At first we were a little afraid of it. What is this thing? Whence did it come? We look up—we cast our humble gazes upon the foreboding thing we have seen every day of our brief existences: the
Wall. Massive, starkly unadorned and unreachable, the cold, gray, steeply sloping bowl of concrete, over and beyond which lies the unknown part of the universe. This must have come from beyond the Wall, a place purported to exist, but for which we have as yet no a priori proof. The only things we know exist are the ones we see marching past the Wall. Are they the things of this world, or only their shadows? We don’t know. But the hat: this is no shadow of a hat, this is a hat itself. Only we do not know that it is called “hat.” We do not know what it is. We do not know what it does. Is it friend or foe? For a while we observe the hat from a safe distance. Then I, the young Bruno—who at this point is simply another baby chimp of no particularly remarkable genius—warily approach the thing. A hand reaches out, followed by a thin hirsute arm—to touch it. I only barely brush the edge of the object with the tips of my fingers, and reflexively jerk my hand back at once. Wait!… It did me no harm, no harm. Tentatively, tentatively, the hand reaches out to touch it again. The hand makes contact, and there it remains. Emboldened, I go so far as to pick it up. Céleste approaches now. She places her head on my right shoulder, looks on at the thing, which is now in my hands—my God!—it’s so light, nearly effortless to lift. Céleste puts her hand on the brim of the hat. We touch it together, peacefully, we explorers, we two little scientists, we run our fingers along its contours, its edges, its angles, its convexities and concavities, feeling its texture, the taut bouncy waxen feeling of the tightly woven lacquered straw, the smooth and delicate feeling of the silken hatband, bespangled with the images of blue and red and purple flowers.

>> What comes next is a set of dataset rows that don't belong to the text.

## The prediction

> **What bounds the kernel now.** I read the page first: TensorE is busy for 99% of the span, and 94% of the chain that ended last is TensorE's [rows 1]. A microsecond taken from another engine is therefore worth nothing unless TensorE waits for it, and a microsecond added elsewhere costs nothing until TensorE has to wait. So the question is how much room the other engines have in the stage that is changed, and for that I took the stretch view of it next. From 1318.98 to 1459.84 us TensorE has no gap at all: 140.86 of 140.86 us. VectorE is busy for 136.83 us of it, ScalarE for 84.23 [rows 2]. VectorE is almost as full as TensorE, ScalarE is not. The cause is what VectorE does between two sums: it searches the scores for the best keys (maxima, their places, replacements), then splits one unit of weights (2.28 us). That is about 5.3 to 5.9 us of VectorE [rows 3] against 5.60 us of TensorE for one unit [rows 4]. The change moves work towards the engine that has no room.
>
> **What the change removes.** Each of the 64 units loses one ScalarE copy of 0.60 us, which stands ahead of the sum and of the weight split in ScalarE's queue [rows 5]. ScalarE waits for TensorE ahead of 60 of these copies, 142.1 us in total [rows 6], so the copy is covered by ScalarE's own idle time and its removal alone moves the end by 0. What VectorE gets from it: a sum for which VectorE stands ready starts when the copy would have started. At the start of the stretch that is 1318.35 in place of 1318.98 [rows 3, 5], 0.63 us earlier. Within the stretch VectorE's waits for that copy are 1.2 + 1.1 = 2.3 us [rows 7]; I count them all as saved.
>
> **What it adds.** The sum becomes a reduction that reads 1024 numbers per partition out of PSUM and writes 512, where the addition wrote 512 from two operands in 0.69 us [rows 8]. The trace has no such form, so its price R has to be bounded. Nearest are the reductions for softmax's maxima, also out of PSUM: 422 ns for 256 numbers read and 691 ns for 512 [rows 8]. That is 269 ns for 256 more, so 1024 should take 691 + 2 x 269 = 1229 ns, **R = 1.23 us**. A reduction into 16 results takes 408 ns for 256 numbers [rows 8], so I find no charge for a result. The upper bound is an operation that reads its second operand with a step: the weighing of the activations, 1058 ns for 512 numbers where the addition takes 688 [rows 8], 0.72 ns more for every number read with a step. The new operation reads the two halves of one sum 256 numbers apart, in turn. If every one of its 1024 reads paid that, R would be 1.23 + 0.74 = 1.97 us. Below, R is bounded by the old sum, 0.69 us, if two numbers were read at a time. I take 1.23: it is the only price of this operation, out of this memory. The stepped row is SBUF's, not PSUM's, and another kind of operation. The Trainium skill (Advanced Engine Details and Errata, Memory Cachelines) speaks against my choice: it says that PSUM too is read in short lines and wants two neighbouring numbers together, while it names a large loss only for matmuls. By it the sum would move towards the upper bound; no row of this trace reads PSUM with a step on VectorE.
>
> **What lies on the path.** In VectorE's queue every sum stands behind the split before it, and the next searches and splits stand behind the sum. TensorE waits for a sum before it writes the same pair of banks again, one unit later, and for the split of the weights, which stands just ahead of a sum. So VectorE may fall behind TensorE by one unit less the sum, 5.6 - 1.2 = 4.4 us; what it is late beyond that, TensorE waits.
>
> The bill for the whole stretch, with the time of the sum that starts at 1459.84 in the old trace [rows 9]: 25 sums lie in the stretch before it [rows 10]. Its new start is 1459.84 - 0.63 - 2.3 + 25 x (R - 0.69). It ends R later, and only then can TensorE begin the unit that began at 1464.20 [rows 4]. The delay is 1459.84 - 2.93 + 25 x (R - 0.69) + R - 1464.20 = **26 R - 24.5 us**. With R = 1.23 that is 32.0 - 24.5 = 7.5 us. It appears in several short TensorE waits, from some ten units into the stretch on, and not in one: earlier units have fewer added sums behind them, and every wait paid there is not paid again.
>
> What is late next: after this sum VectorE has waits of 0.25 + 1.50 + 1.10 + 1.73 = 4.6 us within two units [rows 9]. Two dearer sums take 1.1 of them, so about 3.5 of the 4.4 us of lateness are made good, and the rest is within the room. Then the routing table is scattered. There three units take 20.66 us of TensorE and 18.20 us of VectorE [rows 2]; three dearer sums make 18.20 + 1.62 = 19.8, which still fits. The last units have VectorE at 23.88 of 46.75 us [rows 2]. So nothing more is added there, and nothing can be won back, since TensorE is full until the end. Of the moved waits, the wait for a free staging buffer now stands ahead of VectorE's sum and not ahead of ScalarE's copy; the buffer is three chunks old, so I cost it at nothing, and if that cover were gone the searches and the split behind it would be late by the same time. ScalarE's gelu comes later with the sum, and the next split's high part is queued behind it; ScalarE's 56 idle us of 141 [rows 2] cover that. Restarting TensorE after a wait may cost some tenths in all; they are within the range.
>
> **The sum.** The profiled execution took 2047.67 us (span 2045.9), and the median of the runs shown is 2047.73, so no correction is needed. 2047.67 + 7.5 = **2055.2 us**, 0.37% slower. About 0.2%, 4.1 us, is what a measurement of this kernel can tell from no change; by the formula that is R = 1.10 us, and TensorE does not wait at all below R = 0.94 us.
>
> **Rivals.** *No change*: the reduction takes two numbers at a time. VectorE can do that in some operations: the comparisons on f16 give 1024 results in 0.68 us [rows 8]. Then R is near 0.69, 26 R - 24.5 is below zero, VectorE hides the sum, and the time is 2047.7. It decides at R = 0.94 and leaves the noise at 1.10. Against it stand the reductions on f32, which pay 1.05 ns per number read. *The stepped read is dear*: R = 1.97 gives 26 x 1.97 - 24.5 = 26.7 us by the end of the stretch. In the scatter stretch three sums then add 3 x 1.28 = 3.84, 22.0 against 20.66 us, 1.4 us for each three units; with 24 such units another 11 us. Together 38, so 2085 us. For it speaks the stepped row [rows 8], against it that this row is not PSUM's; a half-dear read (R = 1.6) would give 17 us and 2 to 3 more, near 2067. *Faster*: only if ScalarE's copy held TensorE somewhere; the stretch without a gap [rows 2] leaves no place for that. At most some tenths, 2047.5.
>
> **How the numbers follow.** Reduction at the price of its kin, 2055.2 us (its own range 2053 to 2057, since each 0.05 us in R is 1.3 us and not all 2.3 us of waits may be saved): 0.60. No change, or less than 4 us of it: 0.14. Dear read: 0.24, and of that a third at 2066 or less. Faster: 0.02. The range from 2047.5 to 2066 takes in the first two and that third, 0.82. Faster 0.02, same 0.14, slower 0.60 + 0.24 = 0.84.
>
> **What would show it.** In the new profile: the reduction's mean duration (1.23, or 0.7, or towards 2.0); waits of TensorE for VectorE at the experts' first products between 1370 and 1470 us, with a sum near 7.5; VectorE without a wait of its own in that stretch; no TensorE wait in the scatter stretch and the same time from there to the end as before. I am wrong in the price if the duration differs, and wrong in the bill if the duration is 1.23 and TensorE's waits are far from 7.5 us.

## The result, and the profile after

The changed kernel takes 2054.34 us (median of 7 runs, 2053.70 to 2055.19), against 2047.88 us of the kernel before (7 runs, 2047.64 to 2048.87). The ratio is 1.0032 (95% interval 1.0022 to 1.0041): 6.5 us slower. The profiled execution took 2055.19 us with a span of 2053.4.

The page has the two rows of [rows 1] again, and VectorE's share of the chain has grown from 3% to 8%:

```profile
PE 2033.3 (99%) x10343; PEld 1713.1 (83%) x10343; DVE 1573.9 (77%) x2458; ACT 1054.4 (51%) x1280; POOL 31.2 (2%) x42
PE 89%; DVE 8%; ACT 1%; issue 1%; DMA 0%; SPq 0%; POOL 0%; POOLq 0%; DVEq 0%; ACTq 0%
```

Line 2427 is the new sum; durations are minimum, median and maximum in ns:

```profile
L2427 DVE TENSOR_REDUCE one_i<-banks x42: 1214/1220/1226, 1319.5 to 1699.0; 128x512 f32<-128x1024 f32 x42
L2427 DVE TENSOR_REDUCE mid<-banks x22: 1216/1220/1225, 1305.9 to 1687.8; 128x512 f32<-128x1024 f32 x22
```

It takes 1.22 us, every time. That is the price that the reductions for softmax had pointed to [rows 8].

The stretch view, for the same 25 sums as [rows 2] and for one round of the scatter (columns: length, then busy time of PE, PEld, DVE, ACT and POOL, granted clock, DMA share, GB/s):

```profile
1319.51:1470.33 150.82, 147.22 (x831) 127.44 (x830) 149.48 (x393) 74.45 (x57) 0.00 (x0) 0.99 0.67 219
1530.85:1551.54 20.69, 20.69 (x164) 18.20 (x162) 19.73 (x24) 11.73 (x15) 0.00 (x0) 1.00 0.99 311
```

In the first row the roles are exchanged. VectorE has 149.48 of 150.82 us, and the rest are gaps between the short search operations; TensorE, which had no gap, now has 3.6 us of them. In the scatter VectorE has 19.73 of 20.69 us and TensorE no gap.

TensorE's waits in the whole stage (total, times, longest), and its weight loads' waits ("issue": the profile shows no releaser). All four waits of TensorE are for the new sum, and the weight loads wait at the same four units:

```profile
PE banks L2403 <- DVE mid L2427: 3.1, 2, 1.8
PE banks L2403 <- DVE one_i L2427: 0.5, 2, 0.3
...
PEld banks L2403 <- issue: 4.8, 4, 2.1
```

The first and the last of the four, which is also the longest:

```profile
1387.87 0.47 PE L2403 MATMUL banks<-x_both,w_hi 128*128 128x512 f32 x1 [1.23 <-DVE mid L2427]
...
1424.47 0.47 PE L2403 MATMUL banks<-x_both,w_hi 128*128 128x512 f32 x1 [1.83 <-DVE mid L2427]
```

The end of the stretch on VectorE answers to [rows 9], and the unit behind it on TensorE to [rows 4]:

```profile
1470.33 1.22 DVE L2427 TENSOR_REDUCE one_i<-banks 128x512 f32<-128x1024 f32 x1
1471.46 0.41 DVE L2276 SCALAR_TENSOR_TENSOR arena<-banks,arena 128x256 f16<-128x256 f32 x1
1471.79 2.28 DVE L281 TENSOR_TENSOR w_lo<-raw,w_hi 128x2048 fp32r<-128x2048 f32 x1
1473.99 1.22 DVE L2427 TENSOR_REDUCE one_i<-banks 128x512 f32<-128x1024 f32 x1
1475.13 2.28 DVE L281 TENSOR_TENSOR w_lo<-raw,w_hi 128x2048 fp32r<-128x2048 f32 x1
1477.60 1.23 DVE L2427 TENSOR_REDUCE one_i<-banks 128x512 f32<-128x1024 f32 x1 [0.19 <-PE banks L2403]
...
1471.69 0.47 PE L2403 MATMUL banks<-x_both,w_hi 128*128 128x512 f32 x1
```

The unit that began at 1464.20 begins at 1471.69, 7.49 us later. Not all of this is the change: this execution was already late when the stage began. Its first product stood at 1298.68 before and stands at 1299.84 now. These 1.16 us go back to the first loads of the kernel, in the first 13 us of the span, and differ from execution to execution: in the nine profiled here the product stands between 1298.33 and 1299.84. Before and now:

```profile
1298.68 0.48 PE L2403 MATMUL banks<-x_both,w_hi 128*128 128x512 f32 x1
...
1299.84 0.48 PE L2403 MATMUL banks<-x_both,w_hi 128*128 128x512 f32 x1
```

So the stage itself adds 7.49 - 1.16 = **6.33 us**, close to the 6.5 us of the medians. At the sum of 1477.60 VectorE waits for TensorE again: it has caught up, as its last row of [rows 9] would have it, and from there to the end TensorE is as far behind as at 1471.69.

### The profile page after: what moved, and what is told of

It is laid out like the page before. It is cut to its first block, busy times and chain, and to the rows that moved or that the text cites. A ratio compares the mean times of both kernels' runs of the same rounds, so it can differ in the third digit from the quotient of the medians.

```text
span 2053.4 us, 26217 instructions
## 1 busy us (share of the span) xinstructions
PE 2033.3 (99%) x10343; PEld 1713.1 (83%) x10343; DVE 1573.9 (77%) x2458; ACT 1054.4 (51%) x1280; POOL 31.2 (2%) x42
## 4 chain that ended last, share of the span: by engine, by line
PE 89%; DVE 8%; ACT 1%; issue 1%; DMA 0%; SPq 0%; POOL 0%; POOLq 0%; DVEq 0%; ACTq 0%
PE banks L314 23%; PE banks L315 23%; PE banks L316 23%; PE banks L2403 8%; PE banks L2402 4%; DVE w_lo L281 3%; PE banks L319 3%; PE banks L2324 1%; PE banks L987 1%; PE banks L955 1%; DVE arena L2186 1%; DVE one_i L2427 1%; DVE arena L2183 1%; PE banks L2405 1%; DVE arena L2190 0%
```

There was probably, as these episodes tend to go, a cluster of humans gathered by now at the ledge of the Wall, snapping their photographs, pointing at us and swooning with remarks about the adorableness of our behavior toward the hat. As my attentions at the moment were directed far, far elsewhere, I cannot recall if
anyone noticed us or not, but if they did, Céleste and I paid them no heed. And it was Céleste, Céleste who discovered what the thing was, in the human sense, “for”: she was putting various parts of her body into the bowl of the hat, until finally she put the top of her head into it, and when she removed her hands the hat remained there of its own accord. I gasped—in shock and laughter, I gasped at the sight of Céleste “wearing” the hat, and pointed, and collapsed onto the ground in paroxysms of mirth.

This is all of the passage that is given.